ICANN’s mission was also impinged in the aftermath of the Boston Marathon bombing of April, 2013. According to a Cisco report, two botnets were launched after the bombings. The botnets rode on a massive spam campaign that lured victims to links with videos of the bombing, and malicious .jar files. The spam generated by the botnets accounted for up to 40 percent of the total spam during that period. The same report also said that the Boston Marathon bombing also led to the registration of “hundreds” of domain names related to the tragedy. The Cisco report shows that terrorist attacks often have a direct impact on the security and stability of the Internet, and hence impinge on ICANN’s core mission.

ICANN: cock or goat?

Against this background, my opinion is that the question should not be whether or not ICANN should react to terrorist and similar incidents of global impact, but how it should. In this regard, the starting points should be ICANN’s strategic plan and the enterprise-wide risks identified by ICANN, as well as the Risk Committee of the ICANN board.
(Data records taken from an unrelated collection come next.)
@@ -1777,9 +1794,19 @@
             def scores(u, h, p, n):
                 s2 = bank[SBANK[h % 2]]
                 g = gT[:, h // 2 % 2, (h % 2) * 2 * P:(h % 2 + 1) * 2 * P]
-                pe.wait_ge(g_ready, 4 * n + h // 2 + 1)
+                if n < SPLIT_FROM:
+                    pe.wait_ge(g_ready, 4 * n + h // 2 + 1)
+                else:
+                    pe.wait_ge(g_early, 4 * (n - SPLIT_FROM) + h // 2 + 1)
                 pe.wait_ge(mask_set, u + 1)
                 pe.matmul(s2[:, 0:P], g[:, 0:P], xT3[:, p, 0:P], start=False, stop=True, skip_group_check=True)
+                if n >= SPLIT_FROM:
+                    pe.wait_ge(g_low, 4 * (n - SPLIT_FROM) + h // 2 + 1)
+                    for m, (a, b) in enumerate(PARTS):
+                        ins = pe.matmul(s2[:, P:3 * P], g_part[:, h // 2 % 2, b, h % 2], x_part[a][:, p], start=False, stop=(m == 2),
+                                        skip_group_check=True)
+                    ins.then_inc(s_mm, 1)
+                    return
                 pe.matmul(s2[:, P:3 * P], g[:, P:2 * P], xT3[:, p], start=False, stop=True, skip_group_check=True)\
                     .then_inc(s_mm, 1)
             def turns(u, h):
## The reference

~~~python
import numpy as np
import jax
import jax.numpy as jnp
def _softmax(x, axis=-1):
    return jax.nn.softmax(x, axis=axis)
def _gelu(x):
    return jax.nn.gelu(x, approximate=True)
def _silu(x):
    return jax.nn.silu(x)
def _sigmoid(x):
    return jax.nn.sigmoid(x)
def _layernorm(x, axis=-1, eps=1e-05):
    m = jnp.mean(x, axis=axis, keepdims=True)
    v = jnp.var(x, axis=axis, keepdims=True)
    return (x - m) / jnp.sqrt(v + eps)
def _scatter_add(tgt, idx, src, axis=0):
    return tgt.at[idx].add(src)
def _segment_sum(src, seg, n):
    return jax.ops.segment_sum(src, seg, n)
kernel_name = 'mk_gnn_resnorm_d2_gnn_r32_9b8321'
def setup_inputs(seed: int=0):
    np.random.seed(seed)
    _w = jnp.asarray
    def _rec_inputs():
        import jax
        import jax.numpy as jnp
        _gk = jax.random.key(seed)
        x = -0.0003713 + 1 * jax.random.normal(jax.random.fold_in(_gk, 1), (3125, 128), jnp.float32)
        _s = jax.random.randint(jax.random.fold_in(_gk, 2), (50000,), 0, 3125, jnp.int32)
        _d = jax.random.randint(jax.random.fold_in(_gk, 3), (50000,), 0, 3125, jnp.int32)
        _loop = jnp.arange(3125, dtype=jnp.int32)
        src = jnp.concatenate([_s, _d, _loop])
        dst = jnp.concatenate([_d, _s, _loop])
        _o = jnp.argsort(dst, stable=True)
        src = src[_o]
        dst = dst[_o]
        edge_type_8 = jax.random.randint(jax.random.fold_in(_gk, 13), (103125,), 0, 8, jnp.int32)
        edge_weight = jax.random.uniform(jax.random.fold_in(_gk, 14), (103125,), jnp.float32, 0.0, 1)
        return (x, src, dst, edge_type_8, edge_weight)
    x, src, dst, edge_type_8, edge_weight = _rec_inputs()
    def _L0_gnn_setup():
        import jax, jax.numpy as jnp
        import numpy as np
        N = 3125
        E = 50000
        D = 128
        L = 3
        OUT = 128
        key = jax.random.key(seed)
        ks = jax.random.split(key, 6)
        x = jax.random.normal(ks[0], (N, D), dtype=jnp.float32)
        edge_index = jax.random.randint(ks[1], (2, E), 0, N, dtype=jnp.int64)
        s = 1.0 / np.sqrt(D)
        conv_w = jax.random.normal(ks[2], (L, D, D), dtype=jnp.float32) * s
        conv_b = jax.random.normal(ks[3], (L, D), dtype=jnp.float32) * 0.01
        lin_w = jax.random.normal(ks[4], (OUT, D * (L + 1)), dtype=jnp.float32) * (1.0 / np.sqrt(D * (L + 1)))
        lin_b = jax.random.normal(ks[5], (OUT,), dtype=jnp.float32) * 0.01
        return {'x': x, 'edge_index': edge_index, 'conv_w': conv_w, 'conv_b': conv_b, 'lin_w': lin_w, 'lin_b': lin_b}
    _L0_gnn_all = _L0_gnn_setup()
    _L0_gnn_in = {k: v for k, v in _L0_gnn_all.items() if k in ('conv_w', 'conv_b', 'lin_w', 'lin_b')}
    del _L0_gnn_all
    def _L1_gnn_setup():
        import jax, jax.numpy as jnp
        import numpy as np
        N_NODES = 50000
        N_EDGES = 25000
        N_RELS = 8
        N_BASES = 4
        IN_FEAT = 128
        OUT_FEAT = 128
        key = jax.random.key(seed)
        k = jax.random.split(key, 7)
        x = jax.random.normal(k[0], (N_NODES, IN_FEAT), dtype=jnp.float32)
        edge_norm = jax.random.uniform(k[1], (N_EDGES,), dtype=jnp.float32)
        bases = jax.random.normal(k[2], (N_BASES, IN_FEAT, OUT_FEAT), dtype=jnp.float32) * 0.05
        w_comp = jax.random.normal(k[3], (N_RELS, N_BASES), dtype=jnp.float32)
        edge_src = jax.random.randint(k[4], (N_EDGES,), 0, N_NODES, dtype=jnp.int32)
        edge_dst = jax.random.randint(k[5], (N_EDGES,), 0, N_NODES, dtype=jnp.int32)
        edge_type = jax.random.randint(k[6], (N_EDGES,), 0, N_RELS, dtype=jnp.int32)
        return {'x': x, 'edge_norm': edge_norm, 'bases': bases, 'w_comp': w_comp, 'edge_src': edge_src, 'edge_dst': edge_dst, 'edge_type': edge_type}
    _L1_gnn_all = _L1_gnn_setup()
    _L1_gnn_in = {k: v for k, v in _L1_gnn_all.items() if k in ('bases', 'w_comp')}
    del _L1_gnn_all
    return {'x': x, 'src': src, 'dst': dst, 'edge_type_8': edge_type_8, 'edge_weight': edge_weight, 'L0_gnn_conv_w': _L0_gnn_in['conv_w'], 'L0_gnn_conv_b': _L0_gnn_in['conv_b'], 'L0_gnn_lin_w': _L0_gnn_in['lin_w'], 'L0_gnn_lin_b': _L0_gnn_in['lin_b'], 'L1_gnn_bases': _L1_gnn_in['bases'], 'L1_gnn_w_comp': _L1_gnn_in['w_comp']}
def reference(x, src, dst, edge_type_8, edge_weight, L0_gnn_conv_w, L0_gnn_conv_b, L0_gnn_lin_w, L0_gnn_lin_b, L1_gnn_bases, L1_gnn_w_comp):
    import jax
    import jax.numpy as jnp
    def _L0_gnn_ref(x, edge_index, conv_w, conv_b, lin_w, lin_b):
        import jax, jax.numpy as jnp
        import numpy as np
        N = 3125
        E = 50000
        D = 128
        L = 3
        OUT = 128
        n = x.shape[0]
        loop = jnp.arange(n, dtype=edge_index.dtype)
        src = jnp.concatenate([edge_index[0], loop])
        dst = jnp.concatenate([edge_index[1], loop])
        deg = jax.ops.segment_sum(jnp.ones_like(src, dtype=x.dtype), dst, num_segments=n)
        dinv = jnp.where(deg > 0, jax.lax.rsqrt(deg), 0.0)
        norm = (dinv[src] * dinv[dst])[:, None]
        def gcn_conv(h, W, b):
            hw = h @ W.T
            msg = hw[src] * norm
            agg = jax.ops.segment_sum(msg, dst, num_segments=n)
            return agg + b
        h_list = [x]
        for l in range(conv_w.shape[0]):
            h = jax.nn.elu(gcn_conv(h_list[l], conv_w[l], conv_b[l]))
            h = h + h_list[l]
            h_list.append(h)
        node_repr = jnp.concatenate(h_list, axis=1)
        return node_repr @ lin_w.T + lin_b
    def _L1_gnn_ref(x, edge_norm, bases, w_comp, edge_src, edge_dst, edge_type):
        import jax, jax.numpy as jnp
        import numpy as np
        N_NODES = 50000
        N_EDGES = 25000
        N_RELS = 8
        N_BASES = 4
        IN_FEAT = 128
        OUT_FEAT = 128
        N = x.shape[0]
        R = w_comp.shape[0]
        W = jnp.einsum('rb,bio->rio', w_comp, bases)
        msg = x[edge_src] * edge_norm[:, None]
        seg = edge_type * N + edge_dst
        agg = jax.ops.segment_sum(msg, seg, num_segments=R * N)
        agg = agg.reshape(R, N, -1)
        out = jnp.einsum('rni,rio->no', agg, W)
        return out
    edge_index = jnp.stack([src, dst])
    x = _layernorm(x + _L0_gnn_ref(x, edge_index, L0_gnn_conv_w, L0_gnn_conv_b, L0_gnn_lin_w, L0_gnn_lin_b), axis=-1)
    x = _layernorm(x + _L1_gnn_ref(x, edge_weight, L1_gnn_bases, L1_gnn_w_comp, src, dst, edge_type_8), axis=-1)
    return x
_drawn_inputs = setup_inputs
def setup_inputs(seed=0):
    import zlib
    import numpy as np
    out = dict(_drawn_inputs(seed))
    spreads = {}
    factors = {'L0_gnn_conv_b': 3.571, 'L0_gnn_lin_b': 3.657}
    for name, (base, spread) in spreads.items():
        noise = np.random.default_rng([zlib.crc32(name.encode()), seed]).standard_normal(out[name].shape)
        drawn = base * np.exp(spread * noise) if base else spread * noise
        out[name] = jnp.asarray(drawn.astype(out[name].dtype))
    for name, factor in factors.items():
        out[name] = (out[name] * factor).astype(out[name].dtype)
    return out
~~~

The 2016-2020 strategic plan for ICANN has 5 strategic objectives, each with its associated goals, outcomes, and risks to its attainment.

ICANN can use its strategic plan to prepare a matrix to evaluate the impact of major global events on its strategic objectives, goals, outcomes, and associated risks. This way, the assessment of each event will be based on ICANN’s mission and priorities, and guard against mission creep. The task of evaluating the impact of terrorist attacks and other global events on ICANN can be crowd-sourced to the community by establishing an interactive version of the strategic plan for people to suggest any risks and opportunities they see as pertinent to the organization. ICANN can then shift through and assess these suggestions, just as they presently manage public comments.

Although some might argue that such on-going assessments might be distracting, the fact of the matter is that these global events not only have direct impacts on ICANN (as with the case of the choice of meeting locations), but also indirect effects such as a poisoned atmosphere for be debate about Internet governance. Having a system in place to give these events the attention they deserve, and involving the community in evaluating their impacts will be money and time well-spent for ICANN.

The alternative is for ICANN to act like the cock in our story, and not bother one bit about events around it. Although it might have been easy to argue in early 2011 that the self-immolation of an unemployed youth in Tunisia had nothing to do with ICANN’s core mission, the fires that event started ultimately ended up costing ICANN. By ignoring the world around it, ICANN might wake up one day to find that the global war against terror has been brought into its narrowly-defined turf, and then just like the cock, be had for dinner.